• ABOUT THIS TASK
Write only the number of lines below in which "change" occurs.

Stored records
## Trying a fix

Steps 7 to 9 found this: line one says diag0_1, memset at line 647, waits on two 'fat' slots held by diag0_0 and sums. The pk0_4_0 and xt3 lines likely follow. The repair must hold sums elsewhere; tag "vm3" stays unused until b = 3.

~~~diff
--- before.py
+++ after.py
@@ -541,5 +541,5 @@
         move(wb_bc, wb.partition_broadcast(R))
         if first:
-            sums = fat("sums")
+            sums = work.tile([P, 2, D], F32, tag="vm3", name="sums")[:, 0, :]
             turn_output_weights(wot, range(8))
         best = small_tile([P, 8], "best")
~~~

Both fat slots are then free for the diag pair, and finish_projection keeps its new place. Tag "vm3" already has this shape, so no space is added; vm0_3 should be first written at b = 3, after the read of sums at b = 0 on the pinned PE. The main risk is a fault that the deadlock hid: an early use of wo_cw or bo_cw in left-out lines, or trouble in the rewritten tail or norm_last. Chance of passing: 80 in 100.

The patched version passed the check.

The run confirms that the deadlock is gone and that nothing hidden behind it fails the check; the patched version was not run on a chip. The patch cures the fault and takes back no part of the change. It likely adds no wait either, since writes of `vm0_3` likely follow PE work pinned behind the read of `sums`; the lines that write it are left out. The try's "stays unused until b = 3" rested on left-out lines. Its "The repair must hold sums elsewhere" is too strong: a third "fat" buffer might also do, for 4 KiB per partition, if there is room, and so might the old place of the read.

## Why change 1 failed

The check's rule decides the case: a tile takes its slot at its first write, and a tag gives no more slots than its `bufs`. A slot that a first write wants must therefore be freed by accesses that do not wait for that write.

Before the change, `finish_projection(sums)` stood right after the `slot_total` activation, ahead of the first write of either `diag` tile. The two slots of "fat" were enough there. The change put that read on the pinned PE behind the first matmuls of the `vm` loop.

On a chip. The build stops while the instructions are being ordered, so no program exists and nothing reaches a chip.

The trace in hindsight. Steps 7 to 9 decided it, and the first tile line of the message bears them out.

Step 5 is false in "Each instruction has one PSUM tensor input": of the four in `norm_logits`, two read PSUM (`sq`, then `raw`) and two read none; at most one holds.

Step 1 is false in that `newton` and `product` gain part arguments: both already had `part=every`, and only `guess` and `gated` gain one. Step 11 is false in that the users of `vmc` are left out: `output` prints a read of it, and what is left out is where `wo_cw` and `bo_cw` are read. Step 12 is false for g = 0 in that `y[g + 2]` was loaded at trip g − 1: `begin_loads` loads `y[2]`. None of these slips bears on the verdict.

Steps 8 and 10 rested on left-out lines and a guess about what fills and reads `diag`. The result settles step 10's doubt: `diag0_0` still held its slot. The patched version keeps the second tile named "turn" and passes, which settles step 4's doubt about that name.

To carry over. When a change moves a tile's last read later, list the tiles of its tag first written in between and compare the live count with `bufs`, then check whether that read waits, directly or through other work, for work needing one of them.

• YOUR SOLUTION
4